◆ EXERCISE BRIEF
Looking through the entries, count each line where the string "without" occurs, and write only the total.

(Saved data entries)
────────────────────────────────────────

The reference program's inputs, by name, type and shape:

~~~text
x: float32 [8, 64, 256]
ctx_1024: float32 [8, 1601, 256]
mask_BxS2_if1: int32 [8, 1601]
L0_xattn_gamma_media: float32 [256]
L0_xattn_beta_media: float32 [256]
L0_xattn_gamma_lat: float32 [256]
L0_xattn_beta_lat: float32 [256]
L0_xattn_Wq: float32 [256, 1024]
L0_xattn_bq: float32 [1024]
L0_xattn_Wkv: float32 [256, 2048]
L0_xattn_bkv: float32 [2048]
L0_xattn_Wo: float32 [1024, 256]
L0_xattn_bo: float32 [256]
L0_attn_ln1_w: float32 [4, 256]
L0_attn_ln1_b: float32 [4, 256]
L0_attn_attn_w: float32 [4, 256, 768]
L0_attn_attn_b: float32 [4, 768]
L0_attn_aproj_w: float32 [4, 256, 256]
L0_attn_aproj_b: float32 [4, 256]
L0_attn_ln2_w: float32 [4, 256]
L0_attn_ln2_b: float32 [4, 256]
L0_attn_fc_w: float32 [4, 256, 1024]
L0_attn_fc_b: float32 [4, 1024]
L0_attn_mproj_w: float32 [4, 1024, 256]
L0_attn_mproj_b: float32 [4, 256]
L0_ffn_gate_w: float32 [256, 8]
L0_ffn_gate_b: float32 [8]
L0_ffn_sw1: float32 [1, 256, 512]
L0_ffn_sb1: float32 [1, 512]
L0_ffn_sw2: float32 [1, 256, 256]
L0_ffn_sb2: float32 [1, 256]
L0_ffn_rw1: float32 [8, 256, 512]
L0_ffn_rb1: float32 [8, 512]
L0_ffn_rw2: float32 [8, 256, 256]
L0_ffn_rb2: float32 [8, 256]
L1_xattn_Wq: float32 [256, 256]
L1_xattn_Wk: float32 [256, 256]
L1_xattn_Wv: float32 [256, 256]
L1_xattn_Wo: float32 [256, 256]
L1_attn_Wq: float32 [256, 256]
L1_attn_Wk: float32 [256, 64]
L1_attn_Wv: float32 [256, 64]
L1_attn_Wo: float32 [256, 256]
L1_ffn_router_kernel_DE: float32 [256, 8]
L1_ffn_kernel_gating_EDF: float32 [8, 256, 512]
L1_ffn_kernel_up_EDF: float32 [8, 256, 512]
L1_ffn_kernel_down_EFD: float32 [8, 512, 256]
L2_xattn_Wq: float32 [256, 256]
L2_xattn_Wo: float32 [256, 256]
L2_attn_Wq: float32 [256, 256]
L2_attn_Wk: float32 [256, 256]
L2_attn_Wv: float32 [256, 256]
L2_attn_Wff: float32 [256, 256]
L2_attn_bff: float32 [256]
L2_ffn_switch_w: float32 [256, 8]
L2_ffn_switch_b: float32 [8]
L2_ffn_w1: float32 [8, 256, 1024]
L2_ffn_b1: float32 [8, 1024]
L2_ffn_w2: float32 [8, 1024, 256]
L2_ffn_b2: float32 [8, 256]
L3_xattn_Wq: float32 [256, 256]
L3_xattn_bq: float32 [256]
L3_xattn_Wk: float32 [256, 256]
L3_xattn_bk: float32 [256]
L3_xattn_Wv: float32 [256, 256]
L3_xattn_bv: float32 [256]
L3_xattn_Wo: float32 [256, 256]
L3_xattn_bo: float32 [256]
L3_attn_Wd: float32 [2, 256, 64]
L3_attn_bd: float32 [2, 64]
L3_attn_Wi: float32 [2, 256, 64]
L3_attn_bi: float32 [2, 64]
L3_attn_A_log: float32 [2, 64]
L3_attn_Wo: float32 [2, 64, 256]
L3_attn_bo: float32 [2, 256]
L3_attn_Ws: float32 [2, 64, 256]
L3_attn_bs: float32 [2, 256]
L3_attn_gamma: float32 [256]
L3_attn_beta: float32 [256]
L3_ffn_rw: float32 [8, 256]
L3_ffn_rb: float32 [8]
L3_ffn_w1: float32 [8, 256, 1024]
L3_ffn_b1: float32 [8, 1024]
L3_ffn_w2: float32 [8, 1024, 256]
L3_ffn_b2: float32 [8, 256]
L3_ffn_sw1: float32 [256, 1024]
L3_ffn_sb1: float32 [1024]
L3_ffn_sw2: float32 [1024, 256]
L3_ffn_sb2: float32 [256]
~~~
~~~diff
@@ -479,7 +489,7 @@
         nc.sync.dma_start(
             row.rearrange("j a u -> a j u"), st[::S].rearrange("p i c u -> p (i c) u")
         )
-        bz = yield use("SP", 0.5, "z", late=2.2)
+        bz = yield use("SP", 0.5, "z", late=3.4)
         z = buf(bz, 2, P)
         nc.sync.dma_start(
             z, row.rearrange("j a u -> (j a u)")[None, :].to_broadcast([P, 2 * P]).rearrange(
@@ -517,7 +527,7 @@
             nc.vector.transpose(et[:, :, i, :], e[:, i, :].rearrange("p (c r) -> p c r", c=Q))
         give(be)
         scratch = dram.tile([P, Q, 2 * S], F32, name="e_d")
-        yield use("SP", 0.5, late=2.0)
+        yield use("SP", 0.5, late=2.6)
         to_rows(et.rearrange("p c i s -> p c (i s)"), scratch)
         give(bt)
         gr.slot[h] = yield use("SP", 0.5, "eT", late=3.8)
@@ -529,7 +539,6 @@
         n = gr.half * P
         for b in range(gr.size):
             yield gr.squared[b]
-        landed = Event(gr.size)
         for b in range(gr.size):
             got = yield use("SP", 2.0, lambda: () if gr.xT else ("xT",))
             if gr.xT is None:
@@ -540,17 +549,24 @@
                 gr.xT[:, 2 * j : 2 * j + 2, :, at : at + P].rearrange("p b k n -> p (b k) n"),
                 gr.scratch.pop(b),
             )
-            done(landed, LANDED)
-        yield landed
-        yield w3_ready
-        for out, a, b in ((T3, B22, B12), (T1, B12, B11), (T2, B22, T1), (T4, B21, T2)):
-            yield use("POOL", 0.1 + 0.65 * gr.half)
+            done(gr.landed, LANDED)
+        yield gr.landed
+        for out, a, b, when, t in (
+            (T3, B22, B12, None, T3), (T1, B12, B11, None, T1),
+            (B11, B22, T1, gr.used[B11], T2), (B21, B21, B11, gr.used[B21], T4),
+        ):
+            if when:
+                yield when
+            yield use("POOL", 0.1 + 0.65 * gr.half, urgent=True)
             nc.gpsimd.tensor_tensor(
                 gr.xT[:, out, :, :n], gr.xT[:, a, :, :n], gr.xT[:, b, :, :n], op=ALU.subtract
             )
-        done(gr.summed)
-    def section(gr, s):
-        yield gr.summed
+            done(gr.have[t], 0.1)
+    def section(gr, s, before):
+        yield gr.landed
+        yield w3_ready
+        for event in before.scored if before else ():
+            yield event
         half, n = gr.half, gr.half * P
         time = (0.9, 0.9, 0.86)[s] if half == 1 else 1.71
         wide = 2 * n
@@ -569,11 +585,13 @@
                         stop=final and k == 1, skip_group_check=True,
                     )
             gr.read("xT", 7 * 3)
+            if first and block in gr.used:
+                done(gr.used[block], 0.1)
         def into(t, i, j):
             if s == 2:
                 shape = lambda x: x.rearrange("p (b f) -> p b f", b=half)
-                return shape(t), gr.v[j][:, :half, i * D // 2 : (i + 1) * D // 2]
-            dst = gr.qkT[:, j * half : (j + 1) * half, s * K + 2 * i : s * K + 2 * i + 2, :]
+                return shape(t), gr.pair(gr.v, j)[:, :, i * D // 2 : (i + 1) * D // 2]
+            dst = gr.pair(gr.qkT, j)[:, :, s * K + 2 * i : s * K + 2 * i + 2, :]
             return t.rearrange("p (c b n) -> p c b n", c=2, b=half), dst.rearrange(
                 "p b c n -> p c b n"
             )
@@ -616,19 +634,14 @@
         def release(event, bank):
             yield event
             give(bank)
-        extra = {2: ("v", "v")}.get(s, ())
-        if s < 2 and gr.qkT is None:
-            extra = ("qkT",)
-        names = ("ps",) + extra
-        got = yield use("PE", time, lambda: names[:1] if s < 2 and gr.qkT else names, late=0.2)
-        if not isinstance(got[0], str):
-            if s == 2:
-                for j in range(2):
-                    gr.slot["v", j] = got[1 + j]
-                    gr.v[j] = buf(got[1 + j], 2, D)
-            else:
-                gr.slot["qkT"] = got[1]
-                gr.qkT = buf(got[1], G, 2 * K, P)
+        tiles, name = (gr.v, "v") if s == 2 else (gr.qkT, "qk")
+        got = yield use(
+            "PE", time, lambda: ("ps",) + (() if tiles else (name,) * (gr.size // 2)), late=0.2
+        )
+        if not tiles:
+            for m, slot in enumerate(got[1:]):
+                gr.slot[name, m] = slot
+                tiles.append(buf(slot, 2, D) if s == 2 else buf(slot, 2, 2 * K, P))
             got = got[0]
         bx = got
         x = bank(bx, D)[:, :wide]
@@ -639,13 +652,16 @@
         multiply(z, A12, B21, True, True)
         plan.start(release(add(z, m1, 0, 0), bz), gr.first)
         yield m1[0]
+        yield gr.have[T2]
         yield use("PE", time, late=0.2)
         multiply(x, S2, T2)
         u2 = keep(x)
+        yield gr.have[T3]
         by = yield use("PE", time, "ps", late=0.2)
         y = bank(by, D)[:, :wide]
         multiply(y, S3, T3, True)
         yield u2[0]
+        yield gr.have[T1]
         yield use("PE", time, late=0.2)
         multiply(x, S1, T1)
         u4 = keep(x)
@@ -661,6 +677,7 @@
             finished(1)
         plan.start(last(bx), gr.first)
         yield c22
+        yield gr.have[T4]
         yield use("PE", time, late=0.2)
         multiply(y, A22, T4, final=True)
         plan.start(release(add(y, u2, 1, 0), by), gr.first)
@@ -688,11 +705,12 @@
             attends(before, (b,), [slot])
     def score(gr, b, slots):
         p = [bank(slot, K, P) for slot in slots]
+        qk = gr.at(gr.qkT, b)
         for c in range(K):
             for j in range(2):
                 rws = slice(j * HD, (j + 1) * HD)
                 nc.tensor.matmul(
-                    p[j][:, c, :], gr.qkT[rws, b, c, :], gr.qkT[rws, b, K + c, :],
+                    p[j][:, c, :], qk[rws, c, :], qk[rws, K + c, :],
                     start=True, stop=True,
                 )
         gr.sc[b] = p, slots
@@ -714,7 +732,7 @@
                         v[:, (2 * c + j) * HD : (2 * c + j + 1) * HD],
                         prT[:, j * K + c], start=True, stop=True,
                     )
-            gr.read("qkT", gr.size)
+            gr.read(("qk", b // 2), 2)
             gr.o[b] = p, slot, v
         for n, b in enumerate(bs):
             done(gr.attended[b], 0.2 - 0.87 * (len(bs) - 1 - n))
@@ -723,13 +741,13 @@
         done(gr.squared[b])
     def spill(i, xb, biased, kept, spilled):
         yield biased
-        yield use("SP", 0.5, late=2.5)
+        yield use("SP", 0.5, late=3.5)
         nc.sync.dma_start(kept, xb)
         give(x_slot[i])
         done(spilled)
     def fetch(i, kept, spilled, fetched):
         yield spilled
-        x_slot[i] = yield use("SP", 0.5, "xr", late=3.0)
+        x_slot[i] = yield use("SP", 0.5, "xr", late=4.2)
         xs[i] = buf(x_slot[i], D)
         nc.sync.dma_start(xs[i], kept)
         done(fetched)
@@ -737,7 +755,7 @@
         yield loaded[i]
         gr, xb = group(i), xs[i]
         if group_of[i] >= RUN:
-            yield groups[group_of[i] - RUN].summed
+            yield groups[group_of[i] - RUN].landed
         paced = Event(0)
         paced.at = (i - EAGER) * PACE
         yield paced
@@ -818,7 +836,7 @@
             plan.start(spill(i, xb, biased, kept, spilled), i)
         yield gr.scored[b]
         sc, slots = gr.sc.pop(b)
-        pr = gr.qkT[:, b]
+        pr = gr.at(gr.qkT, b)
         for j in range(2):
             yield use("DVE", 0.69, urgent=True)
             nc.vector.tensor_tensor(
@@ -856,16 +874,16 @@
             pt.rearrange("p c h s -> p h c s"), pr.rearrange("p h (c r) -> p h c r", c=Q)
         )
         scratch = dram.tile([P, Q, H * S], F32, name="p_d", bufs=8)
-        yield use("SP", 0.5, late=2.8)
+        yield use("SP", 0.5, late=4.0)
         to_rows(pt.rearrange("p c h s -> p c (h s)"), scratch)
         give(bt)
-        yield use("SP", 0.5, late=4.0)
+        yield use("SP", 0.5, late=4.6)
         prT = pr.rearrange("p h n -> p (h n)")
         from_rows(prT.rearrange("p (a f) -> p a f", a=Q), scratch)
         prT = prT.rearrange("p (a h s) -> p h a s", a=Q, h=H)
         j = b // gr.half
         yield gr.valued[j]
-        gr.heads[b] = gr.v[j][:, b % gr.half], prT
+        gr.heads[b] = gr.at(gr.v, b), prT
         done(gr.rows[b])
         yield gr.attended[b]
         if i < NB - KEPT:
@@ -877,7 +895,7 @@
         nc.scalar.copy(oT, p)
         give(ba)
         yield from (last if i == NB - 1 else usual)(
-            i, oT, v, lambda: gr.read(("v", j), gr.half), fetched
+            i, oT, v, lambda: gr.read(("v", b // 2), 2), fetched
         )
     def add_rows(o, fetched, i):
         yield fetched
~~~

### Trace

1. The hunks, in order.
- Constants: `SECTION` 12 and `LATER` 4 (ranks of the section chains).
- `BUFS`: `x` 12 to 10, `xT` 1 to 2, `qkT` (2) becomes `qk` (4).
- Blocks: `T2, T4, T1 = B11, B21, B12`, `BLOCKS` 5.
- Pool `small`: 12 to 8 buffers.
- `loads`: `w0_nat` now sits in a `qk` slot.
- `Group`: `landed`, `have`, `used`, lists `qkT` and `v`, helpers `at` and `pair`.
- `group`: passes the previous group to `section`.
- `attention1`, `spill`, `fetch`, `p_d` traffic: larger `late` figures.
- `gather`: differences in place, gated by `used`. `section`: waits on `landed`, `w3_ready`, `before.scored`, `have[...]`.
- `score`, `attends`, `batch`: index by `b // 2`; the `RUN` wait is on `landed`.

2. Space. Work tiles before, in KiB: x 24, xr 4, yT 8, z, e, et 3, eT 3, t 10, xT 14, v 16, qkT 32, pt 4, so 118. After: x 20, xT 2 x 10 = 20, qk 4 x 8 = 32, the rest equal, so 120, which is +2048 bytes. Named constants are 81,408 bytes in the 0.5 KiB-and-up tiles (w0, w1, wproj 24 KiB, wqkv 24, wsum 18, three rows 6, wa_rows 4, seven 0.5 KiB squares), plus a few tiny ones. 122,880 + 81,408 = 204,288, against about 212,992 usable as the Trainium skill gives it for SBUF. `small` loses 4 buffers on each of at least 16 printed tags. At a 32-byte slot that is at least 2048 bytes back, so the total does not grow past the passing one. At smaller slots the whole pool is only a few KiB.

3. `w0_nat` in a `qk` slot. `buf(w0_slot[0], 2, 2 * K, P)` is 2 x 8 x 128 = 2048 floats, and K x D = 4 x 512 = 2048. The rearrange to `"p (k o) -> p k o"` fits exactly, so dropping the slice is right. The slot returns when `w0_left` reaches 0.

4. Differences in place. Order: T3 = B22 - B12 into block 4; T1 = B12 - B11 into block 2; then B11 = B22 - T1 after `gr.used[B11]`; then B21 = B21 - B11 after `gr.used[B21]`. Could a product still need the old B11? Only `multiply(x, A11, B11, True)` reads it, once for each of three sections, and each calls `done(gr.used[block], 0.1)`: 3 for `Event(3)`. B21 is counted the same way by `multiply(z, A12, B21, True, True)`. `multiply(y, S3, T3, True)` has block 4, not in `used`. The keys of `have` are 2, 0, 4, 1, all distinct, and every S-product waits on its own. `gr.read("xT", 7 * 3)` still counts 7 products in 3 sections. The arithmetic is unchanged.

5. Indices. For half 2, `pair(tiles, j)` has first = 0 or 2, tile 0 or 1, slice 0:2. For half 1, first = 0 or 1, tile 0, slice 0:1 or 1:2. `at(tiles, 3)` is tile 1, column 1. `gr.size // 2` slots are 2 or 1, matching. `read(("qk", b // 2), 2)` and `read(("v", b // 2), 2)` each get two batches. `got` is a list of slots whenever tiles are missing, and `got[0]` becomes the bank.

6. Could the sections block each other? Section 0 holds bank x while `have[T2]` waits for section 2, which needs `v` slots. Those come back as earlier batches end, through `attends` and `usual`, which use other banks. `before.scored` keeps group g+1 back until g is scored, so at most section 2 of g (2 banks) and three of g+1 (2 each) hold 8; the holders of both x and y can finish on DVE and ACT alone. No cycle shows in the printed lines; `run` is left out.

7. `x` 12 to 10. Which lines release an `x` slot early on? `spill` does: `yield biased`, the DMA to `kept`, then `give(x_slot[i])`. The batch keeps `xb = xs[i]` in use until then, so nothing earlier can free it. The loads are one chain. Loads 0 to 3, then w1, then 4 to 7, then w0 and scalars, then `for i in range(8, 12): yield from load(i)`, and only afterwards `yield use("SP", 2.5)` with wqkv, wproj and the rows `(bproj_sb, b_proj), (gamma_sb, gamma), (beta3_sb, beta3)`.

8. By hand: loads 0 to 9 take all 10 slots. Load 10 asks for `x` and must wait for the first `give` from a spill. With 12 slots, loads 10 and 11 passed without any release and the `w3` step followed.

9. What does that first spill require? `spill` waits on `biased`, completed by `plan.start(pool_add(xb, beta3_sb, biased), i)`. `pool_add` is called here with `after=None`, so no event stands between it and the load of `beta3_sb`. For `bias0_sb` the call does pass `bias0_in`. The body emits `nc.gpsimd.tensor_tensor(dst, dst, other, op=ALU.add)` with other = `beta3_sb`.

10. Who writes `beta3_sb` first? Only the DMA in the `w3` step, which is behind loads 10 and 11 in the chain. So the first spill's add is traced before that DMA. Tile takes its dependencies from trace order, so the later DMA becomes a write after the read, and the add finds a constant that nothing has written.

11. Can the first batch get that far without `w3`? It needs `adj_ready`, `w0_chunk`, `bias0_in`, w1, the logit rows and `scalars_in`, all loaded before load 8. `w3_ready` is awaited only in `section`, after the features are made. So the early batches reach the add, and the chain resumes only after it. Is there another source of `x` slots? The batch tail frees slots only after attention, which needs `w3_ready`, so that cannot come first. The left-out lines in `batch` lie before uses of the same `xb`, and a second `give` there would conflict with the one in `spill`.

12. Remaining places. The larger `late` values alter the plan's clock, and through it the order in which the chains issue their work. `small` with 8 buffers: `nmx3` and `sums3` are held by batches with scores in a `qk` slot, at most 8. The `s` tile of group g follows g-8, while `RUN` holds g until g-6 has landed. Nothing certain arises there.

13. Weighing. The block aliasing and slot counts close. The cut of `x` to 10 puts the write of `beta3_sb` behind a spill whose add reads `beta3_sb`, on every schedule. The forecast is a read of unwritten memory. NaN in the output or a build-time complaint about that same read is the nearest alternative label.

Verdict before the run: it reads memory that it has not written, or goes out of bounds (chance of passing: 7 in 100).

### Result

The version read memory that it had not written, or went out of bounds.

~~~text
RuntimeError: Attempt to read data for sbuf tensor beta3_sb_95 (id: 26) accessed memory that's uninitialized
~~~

────────────────────────────────────────

◆ SOLUTION TO THIS PROBLEM
2